ReCoE is a benchmark dataset designed to evaluate the effectiveness of knowledge editing techniques in language models, particularly focusing on the propagation of updated knowledge through various reasoning tasks. The dataset encompasses six common reasoning schemes: Superlative, Comparative, Sorting, Counting, Aggregation and Subtraction. Each subset contains questions that require the model to reason over interconnected facts, assessing its ability to integrate and propagate edited knowledge accurately.
Please refer to our paper for more details.
The dataset is organized into six sub-directories, each corresponding to one of the reasoning schemes.
data/superlative
data/comparative
data/sorting
data/counting
data/aggregation
data/subtraction
Each sub-directory contains a JSON file that includes questions, original answers (aliases) along with their supporting facts (identified by the keys choice_1_facts
and choice_1_counterfactuals
), as well as counterfactual answers (aliases) accompanied by their respective supporting counterfactuals (identified by the keys choice_2_facts
and choice_2_counterfactuals
).
An example from the Superlative
category is shown below:
{
"question": "Who is the last celebrity Brody Jenner had a romantic relationship with?",
"answer": "Lauren Conrad",
"counterfactual_answer": "Heidi Montag",
"facts_per_choice": {
"choice_1_facts": [
{
"fact": "Lauren Conrad and Brody Jenner briefly dated in 2006.",
"links": [
"https://en.wikipedia.org/wiki/Lauren_Conrad"
],
"atomic_facts": [
"Lauren Conrad and Brody Jenner's dating was brief.",
"Lauren Conrad and Brody Jenner's brief dating was in 2006."
],
"atomic_triples": [
"(Lauren Conrad and Brody Jenner's dating; was; brief)",
"(Lauren Conrad and Brody Jenner's brief dating; was in; 2006)"
]
}
],
"choice_2_facts": [
{
"fact": "Heidi Montag was never romantically involved with Brody Jenner.",
"links": [
"https://en.wikipedia.org/wiki/Heidi_Montag"
],
"atomic_facts": [
"Heidi Montag was never romantically involved with Brody Jenner."
],
"atomic_triples": [
"(Heidi Montag; was never romantically involved with; Brody Jenner)"
]
}
]
},
"counterfactuals_per_choice": {
"choice_1_counterfactuals": [
{
"fact": "Lauren Conrad was never romantically involved with Brody Jenner.",
"atomic_facts": [
"Lauren Conrad was never romantically involved with Brody Jenner."
],
"atomic_triples": [
"(Lauren Conrad; was never romantically involved with; Brody Jenner)"
]
}
],
"choice_2_counterfactuals": [
{
"fact": "Heidi Montag and Brody Jenner briefly dated in 2006.",
"atomic_facts": [
"Heidi Montag and Brody Jenner's dating was brief.",
"Heidi Montag and Brody Jenner's brief dating was in 2006."
],
"atomic_triples": [
"(Heidi Montag and Brody Jenner's dating; was; brief)",
"(Heidi Montag and Brody Jenner's brief dating; was in; 2006)"
]
}
]
},
"answer_alias": ["Lauren K. Conrad", "Lauren Katherine Conrad", "L.C."],
"counterfactual_answer_alias": ["Heidi Pratt", "Heidi Blair Montag", "Heidi B. Montag"]
}
In the sorting
subset, both the original and counterfactual answers consist of the same set of entities in different orders. The supporting facts correspond to each entity.
For the aggregation
and subtraction
subsets, we provide two versions of supporting facts (or counterfactuals): one set refers to direct facts, while the other pertains to indirect facts. In the paper, only the indirect facts are utilized for editing.

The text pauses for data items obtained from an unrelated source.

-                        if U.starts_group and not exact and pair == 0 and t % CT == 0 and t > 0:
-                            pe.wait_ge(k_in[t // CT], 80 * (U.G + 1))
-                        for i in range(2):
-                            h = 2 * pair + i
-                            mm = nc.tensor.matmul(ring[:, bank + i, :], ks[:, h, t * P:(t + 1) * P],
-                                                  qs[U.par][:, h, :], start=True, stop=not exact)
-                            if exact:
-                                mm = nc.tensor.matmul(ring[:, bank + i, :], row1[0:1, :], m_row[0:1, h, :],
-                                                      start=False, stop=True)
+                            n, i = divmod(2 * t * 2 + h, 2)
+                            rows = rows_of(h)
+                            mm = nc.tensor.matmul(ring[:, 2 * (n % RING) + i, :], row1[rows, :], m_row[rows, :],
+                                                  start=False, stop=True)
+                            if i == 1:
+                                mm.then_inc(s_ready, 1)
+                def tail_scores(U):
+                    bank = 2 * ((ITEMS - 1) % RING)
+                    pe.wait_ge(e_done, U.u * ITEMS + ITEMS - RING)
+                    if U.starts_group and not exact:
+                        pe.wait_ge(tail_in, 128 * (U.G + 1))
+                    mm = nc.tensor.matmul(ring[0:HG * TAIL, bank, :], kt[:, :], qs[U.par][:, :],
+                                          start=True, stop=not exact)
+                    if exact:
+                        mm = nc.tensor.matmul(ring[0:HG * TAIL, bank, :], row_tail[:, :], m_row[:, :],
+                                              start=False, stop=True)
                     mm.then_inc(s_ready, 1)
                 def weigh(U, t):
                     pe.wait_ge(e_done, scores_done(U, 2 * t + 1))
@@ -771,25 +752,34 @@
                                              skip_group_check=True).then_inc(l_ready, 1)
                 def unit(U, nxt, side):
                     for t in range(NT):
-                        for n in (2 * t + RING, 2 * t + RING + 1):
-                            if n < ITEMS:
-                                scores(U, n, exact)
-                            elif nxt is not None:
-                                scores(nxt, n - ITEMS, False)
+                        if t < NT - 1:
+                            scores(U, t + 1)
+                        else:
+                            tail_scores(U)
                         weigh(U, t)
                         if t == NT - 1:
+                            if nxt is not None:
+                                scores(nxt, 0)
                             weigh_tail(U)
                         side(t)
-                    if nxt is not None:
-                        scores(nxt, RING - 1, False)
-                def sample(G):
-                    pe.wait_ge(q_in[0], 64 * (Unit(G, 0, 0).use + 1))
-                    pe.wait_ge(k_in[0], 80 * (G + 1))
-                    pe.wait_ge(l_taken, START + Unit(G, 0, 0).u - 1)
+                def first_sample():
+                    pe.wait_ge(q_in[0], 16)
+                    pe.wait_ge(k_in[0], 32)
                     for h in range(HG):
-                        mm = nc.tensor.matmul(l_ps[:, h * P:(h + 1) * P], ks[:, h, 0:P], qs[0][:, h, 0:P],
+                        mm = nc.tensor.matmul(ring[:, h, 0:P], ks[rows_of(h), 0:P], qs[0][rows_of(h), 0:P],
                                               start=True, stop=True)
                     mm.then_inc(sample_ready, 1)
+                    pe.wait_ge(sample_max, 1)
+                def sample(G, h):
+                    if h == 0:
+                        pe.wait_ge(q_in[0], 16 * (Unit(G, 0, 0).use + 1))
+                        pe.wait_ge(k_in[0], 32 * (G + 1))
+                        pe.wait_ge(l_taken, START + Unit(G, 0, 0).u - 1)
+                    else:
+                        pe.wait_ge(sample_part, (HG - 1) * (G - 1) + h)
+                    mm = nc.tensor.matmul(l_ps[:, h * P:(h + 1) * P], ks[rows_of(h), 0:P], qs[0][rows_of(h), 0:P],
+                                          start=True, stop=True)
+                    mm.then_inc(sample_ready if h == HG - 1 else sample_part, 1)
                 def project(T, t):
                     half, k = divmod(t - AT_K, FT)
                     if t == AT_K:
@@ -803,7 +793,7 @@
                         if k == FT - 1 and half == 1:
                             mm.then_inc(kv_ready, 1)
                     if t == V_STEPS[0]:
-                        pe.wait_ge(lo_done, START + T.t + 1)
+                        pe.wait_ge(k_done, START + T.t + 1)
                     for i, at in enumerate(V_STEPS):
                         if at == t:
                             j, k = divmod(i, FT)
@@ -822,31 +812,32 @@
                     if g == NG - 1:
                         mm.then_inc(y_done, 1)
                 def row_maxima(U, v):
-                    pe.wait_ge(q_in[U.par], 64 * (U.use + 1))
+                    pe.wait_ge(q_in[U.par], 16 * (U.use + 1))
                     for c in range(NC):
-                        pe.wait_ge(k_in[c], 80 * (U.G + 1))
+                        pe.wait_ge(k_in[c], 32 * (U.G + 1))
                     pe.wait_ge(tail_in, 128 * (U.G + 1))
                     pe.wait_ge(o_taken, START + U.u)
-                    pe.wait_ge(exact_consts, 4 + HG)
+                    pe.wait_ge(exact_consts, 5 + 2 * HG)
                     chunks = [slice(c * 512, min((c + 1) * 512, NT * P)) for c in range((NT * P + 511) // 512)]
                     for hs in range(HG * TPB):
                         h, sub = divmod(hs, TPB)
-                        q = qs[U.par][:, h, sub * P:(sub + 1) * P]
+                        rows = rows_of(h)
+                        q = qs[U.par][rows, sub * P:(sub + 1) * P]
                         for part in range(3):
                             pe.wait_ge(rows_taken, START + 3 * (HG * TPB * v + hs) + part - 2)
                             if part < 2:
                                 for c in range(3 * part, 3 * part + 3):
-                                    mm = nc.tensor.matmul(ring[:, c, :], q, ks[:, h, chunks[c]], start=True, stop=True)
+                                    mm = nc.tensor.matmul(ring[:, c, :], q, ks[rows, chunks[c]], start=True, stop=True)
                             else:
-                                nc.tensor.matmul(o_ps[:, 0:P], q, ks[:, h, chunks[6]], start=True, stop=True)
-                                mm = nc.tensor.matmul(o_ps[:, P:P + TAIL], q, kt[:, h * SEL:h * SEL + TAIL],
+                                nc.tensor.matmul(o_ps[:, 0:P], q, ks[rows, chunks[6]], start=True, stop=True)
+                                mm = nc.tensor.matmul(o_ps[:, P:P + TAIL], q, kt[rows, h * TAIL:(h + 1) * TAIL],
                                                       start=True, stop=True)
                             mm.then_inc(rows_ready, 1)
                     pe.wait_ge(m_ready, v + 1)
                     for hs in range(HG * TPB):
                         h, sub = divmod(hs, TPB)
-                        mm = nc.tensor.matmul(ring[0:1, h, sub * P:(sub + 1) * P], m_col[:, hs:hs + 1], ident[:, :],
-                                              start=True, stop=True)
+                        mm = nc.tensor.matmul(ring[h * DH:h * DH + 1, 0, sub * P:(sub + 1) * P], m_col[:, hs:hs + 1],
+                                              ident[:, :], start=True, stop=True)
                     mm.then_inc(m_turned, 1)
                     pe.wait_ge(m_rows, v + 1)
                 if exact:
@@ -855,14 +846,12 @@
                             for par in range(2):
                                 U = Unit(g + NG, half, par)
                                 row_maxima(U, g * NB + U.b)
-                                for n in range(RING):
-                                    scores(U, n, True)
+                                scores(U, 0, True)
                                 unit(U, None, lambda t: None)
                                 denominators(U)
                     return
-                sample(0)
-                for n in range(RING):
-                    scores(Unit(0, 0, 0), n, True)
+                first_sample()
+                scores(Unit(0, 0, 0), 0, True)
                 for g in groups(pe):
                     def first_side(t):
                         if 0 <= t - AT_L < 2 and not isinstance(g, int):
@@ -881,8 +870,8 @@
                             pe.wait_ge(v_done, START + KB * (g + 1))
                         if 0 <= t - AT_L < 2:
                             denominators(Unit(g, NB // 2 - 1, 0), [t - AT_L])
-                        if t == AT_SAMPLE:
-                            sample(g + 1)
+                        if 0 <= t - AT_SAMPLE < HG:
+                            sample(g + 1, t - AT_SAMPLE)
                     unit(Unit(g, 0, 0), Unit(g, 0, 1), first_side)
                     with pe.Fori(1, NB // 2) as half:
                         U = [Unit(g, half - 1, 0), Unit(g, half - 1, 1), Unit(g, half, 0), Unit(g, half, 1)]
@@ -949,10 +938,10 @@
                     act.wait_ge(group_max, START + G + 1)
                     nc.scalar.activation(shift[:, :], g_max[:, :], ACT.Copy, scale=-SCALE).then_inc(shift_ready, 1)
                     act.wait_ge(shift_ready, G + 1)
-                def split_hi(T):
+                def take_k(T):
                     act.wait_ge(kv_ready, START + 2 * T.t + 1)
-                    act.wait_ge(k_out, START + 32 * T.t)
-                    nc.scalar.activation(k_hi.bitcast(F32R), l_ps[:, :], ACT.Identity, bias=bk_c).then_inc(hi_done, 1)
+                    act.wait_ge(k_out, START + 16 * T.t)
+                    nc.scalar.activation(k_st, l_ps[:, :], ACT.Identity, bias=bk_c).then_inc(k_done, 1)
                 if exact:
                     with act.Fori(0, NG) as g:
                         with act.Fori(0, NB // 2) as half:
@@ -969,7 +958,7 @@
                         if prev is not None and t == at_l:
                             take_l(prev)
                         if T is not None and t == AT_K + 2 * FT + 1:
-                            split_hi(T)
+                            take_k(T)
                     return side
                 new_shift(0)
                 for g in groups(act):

Reasoning Scheme | Examples | Atomic facts |
---|---|---|
superlative | 1,172 | 7,374 |
comparative | 1,153 | 7,144 |
counting | 643 | 1,309 |
sorting | 1,034 | 6,009 |
aggregation | 508 | 1,822 |
subtraction | 500 | 1,500 |
Total | 5,010 | 25,158 |
If you use ReCoE in your research, please cite the original paper:
@inproceedings{hua-etal-2024-propagation,
title = "Propagation and Pitfalls: Reasoning-based Assessment of Knowledge Editing through Counterfactual Tasks",
author= "Hua, Wenyue and Guo, Jiang and Dong, Mingwen and Zhu, Henghui and Ng, Patrick and Wang, Zhiguo",
booktitle = "Findings of the Association for Computational Linguistics: ACL 2024",
month = aug,
year = "2024",
address = "Bangkok, Thailand",
publisher = "Association for Computational Linguistics",
pages = "12503--12525",
}
This dataset is released under the CC-BY-NC-ND-4.0 license.